Gravitational radiation reaction and balance equations to post-Newtonian order

TL;DR

This work advances the theoretical treatment of gravitational radiation reaction by deriving the first post-Newtonian (1PN) corrections to the Burke-Thorne reaction potential and establishing 1.5PN balance equations for energy, linear momentum, and angular momentum in general weakly self-gravitating systems. The authors perform a careful matching between a near-zone interior PN solution and a far-zone exterior post-Minkowskian solution, expressing the reaction potentials in terms of interior multipoles and showing consistency with the exterior multipole description. They demonstrate that, at 1PN order, the system’s energy and momenta losses coincide with known far-field fluxes, and they extend the formalism to include tail effects at 1.5PN order. The results provide a robust foundation for accurate modeling of inspiralling binaries and cross-checks with the Iyer–Will framework for binary systems.
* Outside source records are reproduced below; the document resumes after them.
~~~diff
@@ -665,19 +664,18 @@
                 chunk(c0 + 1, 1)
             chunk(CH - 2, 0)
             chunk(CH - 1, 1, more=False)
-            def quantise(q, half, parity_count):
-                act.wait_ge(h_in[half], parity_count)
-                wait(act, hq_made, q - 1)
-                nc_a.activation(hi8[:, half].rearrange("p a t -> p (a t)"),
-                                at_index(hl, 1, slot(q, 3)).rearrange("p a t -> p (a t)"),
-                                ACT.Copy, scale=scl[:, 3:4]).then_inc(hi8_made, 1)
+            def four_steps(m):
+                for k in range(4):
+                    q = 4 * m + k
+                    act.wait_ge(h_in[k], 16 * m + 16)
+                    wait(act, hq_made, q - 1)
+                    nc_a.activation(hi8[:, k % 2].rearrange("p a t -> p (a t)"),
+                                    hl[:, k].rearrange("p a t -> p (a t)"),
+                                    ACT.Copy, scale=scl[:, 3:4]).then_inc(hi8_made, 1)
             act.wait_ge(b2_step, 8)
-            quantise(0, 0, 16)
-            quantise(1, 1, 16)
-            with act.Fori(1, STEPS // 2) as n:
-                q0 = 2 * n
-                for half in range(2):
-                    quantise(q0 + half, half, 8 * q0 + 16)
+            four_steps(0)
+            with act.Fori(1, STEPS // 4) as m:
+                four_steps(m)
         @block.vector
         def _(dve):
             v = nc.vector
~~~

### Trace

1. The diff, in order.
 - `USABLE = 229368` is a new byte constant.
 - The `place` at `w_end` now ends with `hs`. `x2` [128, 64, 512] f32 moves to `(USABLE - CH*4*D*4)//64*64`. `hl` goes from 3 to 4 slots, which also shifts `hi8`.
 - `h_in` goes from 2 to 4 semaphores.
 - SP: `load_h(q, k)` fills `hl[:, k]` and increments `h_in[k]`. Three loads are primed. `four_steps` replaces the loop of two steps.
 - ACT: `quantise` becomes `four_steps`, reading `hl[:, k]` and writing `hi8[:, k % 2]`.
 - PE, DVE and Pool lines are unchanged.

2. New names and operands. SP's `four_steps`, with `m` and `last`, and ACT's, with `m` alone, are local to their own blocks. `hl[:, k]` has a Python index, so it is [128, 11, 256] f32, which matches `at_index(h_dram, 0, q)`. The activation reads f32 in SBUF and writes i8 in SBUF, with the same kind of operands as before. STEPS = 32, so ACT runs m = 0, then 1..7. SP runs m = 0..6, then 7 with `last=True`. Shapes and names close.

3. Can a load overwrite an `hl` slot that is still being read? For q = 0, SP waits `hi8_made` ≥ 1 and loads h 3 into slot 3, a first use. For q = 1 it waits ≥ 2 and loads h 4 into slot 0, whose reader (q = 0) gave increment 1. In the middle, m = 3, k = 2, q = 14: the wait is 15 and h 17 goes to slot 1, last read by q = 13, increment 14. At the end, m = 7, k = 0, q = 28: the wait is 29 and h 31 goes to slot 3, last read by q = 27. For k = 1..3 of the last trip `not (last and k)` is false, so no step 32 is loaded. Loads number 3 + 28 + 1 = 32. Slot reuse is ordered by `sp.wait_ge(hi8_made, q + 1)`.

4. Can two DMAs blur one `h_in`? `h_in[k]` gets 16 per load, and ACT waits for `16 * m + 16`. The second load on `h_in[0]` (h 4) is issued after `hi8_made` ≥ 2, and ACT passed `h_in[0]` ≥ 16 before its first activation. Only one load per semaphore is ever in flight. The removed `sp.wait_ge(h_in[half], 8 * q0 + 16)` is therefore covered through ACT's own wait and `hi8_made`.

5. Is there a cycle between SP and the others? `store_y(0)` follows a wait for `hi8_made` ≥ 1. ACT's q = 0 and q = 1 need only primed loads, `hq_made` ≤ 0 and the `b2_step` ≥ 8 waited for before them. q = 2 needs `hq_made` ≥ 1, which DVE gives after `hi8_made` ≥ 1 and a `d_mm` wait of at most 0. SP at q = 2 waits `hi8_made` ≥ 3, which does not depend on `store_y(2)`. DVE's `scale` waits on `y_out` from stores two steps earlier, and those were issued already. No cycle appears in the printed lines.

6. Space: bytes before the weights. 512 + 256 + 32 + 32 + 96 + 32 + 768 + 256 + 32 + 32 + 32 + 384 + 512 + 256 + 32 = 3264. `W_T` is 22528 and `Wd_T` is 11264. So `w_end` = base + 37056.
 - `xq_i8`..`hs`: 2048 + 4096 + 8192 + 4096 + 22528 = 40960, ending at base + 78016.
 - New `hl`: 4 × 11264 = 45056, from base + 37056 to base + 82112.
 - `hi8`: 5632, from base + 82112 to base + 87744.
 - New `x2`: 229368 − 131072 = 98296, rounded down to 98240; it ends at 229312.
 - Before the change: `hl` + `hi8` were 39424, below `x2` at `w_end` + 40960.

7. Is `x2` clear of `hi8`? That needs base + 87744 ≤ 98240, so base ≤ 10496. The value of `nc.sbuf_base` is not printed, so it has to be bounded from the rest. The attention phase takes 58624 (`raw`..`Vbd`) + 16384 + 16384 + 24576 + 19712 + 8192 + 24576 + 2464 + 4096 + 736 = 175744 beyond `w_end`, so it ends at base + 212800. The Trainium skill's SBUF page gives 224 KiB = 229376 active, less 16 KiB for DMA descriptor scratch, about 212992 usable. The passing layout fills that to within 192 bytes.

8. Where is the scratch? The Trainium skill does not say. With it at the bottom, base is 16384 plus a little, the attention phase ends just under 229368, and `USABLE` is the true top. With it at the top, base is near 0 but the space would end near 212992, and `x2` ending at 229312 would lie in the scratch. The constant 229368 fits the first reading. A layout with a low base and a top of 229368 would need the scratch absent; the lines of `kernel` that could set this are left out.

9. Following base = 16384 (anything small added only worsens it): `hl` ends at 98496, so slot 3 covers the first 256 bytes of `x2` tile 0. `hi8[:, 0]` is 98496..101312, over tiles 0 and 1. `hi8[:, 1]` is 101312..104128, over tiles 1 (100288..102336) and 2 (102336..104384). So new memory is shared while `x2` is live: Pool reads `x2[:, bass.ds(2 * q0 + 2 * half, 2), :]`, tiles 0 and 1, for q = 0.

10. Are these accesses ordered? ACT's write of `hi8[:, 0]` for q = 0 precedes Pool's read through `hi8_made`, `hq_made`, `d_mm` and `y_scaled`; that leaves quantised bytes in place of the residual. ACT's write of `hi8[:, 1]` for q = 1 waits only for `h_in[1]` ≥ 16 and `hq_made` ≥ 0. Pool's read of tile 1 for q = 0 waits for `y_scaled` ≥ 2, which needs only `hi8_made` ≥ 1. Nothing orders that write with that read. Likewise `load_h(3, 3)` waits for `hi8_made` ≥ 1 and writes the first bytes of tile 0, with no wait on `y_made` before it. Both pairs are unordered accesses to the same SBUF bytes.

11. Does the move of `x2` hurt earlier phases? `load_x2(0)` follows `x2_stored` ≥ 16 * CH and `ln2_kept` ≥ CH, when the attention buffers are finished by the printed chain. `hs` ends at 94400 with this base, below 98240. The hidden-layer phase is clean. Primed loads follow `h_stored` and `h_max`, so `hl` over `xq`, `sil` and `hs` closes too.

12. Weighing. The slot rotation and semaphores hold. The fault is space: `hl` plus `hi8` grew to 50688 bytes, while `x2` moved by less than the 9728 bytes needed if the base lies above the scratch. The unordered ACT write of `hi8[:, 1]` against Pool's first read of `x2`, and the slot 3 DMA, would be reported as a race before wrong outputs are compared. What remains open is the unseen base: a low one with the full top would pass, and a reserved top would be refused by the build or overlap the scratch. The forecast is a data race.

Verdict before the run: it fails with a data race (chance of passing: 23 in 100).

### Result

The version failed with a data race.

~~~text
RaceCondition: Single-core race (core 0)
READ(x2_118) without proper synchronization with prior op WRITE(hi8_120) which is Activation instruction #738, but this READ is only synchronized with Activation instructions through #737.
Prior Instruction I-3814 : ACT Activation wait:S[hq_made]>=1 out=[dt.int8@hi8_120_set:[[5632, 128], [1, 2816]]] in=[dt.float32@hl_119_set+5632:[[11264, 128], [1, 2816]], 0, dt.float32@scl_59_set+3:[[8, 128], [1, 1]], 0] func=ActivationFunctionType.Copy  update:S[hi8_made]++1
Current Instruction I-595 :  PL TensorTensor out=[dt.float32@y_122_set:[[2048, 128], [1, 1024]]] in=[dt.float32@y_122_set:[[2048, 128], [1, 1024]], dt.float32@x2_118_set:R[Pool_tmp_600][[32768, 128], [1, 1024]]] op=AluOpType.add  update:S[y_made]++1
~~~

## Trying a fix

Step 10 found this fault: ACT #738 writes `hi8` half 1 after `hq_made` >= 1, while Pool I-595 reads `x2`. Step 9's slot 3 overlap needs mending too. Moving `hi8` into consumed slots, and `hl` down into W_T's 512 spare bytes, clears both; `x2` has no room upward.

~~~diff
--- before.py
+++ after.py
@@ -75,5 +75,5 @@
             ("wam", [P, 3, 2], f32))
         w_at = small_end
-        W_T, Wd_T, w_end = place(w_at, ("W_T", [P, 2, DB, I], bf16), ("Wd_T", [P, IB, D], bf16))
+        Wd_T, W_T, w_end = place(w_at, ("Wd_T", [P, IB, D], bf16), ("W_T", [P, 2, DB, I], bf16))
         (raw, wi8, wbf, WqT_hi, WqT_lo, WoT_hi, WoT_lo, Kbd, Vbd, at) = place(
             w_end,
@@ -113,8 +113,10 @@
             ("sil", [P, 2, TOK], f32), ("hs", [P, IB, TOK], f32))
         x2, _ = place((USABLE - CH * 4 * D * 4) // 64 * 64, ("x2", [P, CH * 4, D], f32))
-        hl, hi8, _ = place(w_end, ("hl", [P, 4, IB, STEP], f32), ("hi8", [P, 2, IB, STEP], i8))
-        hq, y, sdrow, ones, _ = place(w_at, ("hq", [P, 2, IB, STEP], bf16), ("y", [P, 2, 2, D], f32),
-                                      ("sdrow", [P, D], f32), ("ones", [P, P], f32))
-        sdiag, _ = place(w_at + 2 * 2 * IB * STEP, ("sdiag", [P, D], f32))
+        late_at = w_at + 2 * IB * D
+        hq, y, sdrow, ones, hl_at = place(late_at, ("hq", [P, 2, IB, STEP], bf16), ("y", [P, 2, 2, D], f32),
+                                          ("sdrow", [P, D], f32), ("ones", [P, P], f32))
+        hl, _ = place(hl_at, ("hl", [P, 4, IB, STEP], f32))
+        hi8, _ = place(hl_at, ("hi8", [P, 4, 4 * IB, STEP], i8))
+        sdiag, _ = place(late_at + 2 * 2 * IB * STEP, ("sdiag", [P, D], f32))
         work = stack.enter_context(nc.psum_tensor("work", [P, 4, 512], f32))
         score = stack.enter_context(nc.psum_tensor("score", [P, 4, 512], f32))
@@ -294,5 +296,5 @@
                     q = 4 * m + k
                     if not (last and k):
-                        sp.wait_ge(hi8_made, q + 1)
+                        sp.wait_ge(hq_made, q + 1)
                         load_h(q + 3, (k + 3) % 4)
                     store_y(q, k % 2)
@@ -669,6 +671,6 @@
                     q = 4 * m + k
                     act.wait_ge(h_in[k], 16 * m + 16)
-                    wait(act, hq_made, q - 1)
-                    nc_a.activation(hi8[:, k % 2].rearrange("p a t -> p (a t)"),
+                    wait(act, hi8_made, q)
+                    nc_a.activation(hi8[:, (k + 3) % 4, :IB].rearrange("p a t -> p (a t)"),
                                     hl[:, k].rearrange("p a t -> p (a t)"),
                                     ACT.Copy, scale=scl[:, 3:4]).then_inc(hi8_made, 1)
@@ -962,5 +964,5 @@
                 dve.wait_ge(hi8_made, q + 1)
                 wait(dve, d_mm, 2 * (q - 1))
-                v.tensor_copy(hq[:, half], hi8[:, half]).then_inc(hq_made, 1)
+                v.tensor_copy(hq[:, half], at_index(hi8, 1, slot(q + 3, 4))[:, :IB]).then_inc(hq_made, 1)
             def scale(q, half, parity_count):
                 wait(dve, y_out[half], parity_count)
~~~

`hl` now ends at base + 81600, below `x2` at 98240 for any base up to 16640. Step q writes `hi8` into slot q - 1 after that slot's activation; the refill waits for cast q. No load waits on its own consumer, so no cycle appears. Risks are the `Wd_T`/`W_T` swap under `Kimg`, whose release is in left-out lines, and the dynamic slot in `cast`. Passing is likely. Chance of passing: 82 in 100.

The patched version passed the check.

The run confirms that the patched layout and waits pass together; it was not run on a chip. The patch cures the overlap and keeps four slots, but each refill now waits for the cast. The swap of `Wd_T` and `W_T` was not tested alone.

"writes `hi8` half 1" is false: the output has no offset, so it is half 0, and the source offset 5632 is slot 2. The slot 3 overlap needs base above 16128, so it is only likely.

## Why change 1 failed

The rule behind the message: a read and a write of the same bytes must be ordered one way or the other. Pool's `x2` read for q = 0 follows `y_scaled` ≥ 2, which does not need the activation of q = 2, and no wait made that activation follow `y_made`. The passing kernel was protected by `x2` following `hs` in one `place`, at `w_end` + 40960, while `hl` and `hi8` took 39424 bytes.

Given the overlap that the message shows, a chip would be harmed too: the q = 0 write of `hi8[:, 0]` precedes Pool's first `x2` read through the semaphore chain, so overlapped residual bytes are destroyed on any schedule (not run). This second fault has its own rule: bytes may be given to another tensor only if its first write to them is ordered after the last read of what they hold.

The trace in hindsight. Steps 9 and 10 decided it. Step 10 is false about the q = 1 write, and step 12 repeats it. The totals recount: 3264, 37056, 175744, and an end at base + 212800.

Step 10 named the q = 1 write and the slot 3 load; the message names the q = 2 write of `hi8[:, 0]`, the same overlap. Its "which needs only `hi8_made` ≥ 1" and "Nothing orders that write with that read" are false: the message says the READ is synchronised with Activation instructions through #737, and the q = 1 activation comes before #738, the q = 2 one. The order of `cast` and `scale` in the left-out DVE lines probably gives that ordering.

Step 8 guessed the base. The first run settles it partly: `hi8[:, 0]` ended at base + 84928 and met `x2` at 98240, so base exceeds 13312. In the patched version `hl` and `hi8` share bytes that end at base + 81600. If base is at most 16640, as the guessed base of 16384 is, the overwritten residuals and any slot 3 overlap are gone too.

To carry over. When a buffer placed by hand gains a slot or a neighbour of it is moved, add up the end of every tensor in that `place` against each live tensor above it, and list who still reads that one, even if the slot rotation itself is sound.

The tail terms yield a well-defined, tail-modified radiative quadrupole moment that preserves energy balance with the wave-zone flux, reinforcing the validity of the balance approach at these orders.

Abstract

Gravitational radiation reaction forces and balance equations for energy and momenta are investigated to 3/2 post-Newtonian (1.5PN) order beyond the quadrupole approximation, corresponding to the 4PN order in the equations of motion of an isolated system. By matching a post-Newtonian solution for the gravitational field inside the system to a post-Minkowskian solution (obtained in a previous work) for the gravitational field exterior to the system, we determine the 1PN relativistic corrections to the ``Newtonian" radiation reaction potential of Burke and Thorne. The 1PN reaction potential involves both scalar and vectorial components, with the scalar component depending on the mass-type quadrupole and octupole moments of the system, and the vectorial component depending in particular on the current-type quadrupole moment. In the case of binary systems, the 1PN radiation reaction potential has been shown to yield consistent results for the 3.5PN approximation in the binary's equations of motion. Adding up the effects of tails, the radiation reaction is then written to 1.5PN order. In this paper, we establish the validity to 1.5PN order, for general systems, of the balance equations relating the losses of energy, linear momentum, and angular momentum in the system to the corresponding fluxes in the radiation field far from the system.